Echoing Israel, US hints at force if Iran diplomacy fails
US President Joe Biden's administration hinted Wednesday it could resort to force if diplomacy fails on Iran's nuclear program, rallying more closely than ever behind warnings by Israel.
Amid a standstill in negotiations with Iran, US Secretary of State Antony Blinken voiced growing frustration as he held three-way talks with the top diplomats of Israel and the United Arab Emirates, US allies that established relations last year amid shared alarm about Tehran.
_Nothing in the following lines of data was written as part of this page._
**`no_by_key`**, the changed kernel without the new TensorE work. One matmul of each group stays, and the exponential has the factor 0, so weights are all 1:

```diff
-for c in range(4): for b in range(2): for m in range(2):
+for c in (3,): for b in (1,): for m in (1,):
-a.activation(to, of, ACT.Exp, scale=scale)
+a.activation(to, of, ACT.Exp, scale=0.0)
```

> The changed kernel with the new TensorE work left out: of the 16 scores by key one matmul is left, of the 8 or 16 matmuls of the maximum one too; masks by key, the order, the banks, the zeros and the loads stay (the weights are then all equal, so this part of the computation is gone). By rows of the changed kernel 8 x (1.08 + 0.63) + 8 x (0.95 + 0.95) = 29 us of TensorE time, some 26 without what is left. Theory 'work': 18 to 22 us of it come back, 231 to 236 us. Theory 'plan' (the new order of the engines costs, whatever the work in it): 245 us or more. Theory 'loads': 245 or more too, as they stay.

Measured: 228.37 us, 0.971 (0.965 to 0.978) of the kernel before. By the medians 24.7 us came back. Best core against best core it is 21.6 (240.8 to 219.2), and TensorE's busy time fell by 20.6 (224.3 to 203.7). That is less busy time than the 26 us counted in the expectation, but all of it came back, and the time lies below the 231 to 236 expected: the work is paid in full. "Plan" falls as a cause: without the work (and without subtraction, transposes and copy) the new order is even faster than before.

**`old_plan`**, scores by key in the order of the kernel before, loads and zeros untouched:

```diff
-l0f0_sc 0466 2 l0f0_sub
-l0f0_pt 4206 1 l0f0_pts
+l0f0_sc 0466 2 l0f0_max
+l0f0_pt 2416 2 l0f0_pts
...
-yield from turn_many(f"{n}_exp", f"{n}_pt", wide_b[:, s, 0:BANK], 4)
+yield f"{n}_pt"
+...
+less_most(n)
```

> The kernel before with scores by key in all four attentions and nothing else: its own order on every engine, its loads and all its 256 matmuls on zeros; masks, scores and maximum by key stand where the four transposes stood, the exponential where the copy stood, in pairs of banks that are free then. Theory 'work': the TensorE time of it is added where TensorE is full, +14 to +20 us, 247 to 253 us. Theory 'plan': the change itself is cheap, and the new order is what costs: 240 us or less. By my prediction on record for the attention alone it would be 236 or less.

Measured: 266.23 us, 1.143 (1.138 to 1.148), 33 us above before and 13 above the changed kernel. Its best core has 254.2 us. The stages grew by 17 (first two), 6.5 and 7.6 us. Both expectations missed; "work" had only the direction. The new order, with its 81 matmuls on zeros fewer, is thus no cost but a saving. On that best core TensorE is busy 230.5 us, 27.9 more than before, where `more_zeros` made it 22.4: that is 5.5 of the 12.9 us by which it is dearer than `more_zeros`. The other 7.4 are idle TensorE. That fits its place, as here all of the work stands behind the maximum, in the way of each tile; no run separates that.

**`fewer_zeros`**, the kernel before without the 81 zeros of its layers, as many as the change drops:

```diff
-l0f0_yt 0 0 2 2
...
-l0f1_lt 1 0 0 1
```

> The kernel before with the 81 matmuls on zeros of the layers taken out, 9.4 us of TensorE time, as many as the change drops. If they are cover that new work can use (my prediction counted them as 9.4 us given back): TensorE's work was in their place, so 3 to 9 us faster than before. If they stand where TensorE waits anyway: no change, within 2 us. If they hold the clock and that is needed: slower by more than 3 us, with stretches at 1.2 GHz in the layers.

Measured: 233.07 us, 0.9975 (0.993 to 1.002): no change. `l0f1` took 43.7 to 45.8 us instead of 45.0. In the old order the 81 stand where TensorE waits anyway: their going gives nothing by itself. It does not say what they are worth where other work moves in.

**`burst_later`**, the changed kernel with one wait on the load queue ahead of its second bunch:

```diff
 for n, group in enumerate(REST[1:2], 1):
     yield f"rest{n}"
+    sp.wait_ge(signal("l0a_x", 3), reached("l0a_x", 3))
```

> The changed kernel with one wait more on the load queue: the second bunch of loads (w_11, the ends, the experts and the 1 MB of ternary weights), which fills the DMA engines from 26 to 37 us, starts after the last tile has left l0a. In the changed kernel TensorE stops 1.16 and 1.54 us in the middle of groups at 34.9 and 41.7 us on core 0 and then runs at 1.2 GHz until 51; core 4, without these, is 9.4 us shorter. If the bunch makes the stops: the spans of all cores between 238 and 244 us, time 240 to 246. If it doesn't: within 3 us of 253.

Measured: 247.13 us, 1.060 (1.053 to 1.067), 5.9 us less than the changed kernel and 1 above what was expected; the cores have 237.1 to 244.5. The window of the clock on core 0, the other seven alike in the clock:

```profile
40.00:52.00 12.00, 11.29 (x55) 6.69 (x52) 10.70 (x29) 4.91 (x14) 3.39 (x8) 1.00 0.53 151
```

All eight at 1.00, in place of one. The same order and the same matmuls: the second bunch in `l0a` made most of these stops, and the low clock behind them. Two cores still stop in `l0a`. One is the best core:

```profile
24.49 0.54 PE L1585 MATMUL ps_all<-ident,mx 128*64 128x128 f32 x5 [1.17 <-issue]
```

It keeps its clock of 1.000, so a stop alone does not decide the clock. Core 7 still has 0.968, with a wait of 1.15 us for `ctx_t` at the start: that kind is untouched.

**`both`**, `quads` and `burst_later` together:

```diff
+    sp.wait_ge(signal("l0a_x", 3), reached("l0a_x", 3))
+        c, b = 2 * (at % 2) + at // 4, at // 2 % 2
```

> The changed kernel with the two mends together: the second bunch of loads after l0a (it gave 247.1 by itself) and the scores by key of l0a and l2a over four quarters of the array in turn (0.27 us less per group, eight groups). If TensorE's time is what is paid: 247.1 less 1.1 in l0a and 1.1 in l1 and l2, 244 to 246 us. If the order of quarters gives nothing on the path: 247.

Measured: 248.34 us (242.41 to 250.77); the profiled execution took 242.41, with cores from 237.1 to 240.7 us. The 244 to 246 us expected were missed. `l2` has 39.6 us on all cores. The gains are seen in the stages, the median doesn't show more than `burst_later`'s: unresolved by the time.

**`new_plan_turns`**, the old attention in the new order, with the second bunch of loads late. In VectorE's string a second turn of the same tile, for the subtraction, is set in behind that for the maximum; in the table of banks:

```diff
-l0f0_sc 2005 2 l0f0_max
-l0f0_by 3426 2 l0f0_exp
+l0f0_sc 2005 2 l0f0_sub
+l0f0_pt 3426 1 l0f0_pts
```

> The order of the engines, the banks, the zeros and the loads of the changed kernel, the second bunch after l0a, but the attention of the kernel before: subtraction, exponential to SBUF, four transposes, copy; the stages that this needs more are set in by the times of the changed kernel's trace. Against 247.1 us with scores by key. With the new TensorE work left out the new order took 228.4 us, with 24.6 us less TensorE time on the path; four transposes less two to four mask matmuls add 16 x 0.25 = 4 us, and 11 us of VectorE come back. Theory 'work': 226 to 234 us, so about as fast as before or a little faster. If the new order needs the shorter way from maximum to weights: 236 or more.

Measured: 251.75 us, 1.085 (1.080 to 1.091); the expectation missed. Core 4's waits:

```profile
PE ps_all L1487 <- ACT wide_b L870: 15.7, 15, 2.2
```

Blinken renewed Biden's offer to re-enter a 2015 nuclear agreement, trashed by former president Donald Trump, in which Iran drastically scaled back nuclear activity in return for unfulfilled promises of sanctions relief.
"We continue to believe that diplomacy is the most effective way," Blinken told a joint news conference.
"But it takes two to engage in diplomacy and we have not seen from Iran a willingness to do that at this point," he said.
"We are prepared to turn to other options if Iran doesn't change course," he warned.
He did not elaborate, but Israeli Foreign Minister Yair Lapid, without being contradicted, said of Blinken's comments: "I think everybody understands -- here in Israel and in the Emirates and in Tehran -- what it is that we mean."
"If a terror regime is going to acquire a nuclear weapon, we must act. We must make clear the civilized world won't allow it," Lapid said.
Enrique Mora, the EU envoy in charge of reviving the troubled deal, visited Tehran yesterday. He met Iranian deputy foreign minister Ali Bagheri in Tehran, the Iranian ministry said.